## What you have to do
Count the lines in the data below that include the word "scores", then state the total and nothing besides.
-=-=-
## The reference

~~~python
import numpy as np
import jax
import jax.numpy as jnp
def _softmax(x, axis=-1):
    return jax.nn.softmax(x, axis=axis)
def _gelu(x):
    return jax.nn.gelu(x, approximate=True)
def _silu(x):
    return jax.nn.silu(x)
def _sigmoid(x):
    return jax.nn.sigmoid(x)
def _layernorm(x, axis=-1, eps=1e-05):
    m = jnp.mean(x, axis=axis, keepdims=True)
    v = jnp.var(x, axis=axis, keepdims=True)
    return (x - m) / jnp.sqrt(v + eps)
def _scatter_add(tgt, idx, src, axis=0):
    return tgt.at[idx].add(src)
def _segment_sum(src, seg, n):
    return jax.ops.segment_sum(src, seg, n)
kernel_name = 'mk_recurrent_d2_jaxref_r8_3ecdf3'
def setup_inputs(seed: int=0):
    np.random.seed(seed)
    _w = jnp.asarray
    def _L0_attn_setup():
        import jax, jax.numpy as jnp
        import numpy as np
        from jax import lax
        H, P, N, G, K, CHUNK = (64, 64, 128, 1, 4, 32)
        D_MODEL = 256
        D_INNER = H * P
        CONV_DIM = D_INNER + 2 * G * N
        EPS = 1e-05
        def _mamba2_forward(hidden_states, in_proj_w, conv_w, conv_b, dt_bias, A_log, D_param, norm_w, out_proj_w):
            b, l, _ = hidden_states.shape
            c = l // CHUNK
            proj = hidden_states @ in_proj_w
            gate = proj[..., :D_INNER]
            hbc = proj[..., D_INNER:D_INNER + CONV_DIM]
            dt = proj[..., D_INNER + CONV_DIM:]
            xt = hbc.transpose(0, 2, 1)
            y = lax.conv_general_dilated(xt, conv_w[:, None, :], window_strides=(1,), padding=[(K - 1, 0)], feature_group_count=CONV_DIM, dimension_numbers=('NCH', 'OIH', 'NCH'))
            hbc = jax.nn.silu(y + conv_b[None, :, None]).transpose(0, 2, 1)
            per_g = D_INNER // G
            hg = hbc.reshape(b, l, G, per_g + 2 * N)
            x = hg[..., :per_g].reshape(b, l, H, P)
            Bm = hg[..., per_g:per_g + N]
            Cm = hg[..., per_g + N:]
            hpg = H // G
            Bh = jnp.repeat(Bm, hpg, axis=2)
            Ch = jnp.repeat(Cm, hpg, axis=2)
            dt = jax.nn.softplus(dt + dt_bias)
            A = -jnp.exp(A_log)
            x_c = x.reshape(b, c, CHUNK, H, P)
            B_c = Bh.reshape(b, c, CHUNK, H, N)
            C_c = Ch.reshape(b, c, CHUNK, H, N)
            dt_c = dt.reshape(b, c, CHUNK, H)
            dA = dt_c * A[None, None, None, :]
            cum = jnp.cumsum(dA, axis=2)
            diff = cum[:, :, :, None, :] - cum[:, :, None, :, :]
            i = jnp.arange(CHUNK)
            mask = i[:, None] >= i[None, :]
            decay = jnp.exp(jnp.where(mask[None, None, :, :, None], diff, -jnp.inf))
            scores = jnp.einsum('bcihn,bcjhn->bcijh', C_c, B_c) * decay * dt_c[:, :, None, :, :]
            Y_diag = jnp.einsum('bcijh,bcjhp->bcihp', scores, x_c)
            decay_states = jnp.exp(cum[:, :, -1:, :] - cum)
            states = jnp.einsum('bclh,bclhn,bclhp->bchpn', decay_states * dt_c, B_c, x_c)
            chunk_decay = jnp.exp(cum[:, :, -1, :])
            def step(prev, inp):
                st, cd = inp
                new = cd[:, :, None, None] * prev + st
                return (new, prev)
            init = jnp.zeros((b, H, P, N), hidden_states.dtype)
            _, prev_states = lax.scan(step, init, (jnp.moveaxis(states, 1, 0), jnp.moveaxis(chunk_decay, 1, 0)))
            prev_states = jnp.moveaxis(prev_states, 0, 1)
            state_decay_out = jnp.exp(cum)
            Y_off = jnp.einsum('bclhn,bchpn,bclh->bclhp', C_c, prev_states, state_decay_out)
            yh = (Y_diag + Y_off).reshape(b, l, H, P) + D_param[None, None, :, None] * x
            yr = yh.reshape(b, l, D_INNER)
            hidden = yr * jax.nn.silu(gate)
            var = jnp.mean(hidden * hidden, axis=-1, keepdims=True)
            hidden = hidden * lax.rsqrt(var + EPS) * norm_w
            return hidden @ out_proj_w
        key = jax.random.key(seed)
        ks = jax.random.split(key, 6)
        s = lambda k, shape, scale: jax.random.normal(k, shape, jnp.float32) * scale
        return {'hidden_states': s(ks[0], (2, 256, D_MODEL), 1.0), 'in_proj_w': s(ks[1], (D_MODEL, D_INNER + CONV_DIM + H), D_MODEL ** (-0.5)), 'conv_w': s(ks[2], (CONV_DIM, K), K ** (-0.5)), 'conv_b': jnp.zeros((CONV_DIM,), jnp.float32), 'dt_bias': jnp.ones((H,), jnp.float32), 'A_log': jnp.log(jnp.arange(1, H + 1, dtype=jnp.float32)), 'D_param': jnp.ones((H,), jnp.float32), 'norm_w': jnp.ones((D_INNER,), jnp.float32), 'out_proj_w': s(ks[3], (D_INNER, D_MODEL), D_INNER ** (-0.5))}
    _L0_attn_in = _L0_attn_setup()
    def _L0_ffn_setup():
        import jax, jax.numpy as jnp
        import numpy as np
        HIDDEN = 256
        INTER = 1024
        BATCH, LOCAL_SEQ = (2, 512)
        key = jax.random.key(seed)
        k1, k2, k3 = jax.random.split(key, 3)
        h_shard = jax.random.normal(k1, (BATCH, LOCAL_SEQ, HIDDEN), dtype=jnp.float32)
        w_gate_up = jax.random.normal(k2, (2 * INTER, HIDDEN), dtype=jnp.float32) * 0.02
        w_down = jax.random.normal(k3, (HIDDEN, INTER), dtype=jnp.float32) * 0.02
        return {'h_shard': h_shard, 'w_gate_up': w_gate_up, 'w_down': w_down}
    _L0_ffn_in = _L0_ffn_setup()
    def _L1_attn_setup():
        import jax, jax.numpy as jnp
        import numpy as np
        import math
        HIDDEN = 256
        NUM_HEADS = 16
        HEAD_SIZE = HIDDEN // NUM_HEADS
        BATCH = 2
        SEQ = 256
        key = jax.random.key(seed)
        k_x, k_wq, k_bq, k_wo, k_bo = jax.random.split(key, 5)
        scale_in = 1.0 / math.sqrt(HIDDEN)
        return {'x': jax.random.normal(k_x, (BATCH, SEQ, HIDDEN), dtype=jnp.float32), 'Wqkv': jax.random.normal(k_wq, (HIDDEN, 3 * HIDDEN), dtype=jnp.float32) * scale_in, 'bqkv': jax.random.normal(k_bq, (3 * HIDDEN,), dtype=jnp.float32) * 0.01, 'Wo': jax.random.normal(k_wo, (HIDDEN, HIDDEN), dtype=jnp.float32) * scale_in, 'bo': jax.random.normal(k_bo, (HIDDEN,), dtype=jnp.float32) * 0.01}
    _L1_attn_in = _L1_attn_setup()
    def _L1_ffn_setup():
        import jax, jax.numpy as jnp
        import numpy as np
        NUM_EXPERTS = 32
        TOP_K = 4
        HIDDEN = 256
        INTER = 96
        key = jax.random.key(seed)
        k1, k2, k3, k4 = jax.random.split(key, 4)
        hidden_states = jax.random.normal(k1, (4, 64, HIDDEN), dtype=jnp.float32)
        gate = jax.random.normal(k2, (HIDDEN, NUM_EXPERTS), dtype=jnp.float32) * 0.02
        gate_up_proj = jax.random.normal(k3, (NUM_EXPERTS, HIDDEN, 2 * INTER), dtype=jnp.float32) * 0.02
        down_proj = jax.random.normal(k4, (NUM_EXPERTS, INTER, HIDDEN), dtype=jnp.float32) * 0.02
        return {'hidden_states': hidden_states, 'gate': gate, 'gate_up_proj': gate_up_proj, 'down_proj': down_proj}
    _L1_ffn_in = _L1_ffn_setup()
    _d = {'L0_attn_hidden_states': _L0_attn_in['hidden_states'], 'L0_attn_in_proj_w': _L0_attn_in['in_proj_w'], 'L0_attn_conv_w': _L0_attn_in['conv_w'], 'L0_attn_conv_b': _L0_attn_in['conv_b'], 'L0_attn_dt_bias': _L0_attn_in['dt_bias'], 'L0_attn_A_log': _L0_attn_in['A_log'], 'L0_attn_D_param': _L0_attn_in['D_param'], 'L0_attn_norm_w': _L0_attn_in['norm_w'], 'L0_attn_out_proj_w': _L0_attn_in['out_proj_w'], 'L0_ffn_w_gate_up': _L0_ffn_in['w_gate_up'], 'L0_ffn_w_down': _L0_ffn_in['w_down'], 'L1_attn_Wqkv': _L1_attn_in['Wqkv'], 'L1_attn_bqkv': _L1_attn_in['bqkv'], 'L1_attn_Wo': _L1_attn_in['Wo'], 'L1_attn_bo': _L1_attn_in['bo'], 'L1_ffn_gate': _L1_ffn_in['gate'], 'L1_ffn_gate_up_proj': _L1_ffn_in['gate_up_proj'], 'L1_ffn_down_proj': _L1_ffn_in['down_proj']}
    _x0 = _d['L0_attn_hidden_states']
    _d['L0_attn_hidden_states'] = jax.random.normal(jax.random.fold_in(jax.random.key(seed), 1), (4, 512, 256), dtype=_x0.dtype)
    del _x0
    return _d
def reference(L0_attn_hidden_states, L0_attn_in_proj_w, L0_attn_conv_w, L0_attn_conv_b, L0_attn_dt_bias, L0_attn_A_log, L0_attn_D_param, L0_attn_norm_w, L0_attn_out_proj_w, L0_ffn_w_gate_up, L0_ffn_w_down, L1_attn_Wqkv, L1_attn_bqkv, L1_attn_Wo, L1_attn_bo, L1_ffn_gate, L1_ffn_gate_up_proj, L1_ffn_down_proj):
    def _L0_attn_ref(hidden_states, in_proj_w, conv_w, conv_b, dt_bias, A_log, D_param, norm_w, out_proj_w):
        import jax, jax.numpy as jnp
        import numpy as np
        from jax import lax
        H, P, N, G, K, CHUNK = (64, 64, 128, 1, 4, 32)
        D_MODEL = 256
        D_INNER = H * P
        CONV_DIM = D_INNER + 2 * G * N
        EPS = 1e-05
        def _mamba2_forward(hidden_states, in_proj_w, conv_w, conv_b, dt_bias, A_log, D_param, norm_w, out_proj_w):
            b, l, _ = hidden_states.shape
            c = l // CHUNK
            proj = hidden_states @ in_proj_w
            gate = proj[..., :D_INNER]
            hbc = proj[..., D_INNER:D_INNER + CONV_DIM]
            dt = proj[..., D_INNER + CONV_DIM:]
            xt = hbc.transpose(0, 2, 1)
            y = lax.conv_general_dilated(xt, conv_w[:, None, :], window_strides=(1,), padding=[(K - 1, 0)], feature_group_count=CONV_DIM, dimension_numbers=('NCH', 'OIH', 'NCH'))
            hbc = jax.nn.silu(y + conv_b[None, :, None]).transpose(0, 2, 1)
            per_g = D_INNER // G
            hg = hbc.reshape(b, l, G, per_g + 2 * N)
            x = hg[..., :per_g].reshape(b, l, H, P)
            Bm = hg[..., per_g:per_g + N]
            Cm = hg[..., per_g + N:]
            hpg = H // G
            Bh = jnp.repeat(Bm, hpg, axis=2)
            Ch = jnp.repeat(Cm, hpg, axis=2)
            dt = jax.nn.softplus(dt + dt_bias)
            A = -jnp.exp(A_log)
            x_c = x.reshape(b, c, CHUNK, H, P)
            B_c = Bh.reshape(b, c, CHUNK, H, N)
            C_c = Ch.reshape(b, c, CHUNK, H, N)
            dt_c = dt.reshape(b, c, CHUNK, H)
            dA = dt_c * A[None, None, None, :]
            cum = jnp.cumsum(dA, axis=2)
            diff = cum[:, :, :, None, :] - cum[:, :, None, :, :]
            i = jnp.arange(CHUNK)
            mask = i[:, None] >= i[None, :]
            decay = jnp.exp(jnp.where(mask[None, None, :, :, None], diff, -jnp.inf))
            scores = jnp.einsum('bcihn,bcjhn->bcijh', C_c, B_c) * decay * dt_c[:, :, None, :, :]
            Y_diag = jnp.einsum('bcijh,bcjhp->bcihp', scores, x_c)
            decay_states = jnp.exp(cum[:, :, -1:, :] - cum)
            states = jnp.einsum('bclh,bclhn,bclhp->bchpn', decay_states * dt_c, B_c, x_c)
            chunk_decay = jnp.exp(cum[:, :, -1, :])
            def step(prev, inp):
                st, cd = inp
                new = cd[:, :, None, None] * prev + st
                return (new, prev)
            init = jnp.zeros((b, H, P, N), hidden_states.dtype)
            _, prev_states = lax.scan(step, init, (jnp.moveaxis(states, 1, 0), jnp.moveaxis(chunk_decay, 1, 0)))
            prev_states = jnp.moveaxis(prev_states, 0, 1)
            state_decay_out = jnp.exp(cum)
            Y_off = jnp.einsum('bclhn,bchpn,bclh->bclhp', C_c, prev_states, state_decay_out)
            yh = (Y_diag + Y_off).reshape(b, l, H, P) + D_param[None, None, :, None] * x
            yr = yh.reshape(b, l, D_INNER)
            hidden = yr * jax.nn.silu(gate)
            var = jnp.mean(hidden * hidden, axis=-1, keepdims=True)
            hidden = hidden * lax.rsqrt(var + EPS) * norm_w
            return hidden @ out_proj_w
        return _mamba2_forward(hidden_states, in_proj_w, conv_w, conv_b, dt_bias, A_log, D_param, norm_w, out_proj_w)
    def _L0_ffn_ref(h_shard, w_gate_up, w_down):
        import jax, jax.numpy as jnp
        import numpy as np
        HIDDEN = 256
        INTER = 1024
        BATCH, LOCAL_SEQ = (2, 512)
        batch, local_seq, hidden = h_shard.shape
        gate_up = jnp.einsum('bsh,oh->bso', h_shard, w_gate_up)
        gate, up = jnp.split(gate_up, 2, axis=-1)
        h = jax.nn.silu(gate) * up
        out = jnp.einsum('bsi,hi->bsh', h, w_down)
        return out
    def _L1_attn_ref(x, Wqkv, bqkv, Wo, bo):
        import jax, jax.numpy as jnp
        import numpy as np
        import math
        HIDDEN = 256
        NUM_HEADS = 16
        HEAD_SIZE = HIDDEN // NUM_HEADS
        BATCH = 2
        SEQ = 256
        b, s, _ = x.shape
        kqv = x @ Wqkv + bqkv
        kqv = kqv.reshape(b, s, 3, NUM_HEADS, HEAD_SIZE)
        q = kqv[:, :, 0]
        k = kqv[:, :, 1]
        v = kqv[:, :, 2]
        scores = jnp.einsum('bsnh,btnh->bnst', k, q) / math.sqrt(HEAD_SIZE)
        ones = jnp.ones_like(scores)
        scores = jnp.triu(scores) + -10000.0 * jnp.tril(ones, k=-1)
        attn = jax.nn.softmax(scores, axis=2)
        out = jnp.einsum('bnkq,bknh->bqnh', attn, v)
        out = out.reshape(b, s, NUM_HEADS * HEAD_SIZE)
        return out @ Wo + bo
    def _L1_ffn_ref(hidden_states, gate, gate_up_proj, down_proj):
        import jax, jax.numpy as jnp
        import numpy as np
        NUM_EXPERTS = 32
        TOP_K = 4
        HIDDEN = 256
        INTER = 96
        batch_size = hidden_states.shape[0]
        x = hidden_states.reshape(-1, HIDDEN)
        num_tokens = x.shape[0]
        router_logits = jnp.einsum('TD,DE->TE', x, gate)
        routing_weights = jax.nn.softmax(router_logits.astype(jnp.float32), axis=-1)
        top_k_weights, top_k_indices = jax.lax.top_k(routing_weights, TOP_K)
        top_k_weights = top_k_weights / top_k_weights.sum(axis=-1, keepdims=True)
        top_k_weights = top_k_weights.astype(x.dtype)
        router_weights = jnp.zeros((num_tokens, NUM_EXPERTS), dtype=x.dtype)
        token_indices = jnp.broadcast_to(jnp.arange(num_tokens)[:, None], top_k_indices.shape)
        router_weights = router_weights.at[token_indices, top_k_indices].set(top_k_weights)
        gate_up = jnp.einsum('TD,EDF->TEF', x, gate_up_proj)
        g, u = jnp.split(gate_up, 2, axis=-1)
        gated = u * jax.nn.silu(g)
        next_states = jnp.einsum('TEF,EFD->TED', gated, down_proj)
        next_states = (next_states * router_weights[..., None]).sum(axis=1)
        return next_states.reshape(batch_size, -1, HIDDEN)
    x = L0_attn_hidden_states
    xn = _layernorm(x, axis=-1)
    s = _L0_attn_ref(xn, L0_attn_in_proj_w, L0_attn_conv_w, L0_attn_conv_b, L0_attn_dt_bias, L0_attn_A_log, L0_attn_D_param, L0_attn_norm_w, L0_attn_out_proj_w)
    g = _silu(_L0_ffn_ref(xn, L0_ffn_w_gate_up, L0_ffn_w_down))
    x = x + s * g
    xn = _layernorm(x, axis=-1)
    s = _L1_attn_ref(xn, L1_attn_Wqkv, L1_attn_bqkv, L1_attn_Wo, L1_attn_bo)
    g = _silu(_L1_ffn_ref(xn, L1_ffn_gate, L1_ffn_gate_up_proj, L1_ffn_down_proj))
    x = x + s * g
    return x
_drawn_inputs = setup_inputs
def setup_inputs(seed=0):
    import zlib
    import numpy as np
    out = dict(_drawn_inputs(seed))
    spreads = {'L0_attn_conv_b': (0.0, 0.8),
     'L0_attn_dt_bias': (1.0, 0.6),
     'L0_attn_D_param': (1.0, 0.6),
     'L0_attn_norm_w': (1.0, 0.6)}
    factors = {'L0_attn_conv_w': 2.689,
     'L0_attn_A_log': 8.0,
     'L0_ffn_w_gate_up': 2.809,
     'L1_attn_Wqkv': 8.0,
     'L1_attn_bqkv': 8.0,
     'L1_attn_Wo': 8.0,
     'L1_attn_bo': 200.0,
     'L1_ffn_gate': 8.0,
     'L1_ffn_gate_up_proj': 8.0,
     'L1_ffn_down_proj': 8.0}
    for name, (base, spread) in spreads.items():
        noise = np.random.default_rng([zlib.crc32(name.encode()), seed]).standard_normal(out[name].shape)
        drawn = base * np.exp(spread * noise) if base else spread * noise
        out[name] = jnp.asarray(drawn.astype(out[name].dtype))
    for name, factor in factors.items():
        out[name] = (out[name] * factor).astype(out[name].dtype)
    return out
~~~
-=-=-
## Written solution
8